All bus tickets in Berland have their numbers. A number consists of $n$ digits ($n$ is even). Only $k$ decimal digits $d_1, d_2, \dots, d_k$ can be used to form ticket numbers. If $0$ is among these digits, then numbers may have leading zeroes. For example, if $n = 4$ and only digits $0$ and $4$ can be used, then $0000$, $4004$, $4440$ are valid ticket numbers, and $0002$, $00$, $44443$ are not.

A ticket is lucky if the sum of first $n / 2$ digits is equal to the sum of remaining $n / 2$ digits.
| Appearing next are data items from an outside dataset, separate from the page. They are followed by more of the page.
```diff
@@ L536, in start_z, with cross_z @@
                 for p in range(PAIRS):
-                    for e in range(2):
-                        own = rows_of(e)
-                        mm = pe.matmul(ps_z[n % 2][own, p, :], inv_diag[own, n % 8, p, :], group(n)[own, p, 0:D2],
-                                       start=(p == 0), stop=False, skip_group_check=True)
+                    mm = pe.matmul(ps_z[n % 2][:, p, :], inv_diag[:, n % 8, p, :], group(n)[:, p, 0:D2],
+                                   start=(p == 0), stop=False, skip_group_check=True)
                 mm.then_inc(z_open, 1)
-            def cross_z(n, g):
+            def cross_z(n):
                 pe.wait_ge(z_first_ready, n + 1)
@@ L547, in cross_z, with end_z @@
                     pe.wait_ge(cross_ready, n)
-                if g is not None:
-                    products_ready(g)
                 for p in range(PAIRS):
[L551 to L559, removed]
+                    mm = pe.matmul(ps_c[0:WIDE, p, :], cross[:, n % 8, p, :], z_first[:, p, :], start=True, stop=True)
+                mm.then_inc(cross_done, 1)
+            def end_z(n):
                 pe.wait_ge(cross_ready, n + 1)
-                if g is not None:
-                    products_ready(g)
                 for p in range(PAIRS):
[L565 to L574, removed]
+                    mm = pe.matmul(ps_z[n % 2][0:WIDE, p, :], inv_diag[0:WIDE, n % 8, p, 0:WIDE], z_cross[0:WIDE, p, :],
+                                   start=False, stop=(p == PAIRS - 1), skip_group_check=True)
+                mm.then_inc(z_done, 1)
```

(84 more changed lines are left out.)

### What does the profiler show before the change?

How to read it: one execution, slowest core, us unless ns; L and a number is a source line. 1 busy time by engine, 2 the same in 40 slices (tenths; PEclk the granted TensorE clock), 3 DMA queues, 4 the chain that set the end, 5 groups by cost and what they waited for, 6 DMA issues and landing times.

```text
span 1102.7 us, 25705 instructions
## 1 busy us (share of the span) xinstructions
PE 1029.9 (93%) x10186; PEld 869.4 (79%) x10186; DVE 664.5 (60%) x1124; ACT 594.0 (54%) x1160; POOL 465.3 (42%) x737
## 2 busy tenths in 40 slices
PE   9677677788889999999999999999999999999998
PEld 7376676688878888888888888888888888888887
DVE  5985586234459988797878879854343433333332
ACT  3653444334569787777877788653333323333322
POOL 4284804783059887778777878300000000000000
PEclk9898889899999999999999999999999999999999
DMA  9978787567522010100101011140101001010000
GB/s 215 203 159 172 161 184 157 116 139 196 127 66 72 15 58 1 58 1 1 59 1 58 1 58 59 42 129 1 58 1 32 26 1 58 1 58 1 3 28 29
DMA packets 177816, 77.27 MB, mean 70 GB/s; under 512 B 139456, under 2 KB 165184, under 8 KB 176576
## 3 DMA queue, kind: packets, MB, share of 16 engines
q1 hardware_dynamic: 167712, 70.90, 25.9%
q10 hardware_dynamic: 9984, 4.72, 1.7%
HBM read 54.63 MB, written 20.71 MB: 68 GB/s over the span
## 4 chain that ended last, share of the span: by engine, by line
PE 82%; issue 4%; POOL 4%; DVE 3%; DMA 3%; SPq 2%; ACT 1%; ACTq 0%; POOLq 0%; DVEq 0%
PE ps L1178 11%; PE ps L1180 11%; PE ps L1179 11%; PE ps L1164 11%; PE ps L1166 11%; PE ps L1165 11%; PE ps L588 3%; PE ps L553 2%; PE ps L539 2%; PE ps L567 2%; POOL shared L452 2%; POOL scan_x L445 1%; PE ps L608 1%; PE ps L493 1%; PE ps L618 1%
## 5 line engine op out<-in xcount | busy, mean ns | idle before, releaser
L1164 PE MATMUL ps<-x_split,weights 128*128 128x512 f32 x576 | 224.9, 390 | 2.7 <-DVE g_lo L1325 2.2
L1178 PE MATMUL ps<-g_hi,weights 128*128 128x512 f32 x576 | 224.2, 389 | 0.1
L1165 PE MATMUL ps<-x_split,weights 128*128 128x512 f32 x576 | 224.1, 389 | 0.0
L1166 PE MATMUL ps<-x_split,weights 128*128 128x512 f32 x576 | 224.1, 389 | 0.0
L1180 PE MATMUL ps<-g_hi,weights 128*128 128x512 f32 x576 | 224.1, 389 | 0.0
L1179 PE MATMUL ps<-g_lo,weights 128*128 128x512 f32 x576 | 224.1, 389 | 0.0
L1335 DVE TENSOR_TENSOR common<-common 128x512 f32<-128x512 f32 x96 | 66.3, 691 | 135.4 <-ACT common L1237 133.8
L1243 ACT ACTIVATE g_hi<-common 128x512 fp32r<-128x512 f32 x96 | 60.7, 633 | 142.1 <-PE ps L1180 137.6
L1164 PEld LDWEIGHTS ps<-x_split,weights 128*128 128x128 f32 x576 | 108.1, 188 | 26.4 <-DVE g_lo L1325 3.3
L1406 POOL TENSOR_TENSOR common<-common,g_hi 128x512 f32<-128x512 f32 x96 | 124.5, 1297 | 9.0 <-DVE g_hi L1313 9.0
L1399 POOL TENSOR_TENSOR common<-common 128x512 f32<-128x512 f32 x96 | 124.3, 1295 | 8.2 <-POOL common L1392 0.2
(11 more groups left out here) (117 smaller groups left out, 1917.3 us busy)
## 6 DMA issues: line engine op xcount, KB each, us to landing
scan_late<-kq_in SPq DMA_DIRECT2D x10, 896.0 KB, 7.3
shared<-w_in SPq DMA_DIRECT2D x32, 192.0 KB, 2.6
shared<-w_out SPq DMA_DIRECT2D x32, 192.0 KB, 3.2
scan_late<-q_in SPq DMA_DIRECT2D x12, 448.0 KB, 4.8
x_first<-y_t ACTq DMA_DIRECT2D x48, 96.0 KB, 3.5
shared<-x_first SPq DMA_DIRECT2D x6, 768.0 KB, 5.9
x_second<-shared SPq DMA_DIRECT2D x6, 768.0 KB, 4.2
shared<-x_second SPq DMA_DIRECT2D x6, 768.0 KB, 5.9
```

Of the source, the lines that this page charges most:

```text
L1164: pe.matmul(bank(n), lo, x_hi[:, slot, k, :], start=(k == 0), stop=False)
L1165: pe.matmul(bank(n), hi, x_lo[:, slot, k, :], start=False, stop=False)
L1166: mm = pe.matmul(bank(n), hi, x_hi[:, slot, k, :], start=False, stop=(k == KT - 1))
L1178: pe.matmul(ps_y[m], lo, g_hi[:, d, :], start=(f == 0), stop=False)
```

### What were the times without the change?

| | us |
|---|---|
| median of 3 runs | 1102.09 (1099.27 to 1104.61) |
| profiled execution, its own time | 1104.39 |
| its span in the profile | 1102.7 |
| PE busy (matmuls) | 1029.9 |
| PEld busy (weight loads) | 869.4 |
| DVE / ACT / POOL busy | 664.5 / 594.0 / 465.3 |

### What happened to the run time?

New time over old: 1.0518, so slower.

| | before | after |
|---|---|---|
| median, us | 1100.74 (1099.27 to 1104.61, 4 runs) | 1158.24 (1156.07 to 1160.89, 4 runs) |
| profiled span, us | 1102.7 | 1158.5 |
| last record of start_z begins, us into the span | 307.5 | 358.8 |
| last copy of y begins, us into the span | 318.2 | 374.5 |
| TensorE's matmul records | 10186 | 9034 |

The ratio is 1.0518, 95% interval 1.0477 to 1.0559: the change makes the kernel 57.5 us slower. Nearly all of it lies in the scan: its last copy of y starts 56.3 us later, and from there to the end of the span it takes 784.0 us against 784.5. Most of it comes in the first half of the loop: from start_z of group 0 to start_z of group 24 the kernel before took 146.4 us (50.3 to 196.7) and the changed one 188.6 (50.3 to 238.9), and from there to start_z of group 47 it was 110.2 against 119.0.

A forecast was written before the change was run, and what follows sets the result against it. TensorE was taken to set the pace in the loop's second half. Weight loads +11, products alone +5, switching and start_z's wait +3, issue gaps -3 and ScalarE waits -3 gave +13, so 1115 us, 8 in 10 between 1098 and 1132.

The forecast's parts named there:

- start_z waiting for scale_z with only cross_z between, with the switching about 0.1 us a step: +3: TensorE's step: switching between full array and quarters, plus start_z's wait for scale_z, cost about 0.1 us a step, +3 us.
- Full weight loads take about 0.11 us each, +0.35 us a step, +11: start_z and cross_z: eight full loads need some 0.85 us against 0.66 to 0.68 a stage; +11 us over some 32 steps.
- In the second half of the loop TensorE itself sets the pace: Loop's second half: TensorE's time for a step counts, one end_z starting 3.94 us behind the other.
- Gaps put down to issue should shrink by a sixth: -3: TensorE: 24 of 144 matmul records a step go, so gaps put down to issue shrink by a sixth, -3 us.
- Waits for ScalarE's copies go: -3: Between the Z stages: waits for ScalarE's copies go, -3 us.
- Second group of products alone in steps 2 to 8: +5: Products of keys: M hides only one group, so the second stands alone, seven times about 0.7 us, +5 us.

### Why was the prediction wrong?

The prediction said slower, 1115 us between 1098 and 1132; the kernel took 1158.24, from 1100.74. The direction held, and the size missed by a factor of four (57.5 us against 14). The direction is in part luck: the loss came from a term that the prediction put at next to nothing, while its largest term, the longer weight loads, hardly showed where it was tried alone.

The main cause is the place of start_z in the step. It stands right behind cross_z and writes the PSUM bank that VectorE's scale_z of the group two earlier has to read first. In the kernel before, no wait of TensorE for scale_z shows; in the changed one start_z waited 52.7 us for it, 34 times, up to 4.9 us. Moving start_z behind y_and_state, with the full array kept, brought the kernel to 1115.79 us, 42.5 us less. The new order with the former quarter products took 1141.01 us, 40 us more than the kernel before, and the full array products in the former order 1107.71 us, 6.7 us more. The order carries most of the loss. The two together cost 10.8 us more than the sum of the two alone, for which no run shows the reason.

Calculate the number of different lucky tickets in Berland. Since the answer may be big, print it modulo $998244353$.

The first line contains two integers $n$ and $k$ $(2 \le n \le 2 \cdot 10^5, 1 \le k \le 10)$ — the number of digits in each ticket number, and the number of different decimal digits that may be used. $n$ is even.

The second line contains a sequence of pairwise distinct integers $d_1, d_2, \dots, d_k$ $(0 \le d_i \le 9)$ — the digits that may be used in ticket numbers. The digits are given in arbitrary order.

Print the number of lucky ticket numbers, taken modulo $998244353$.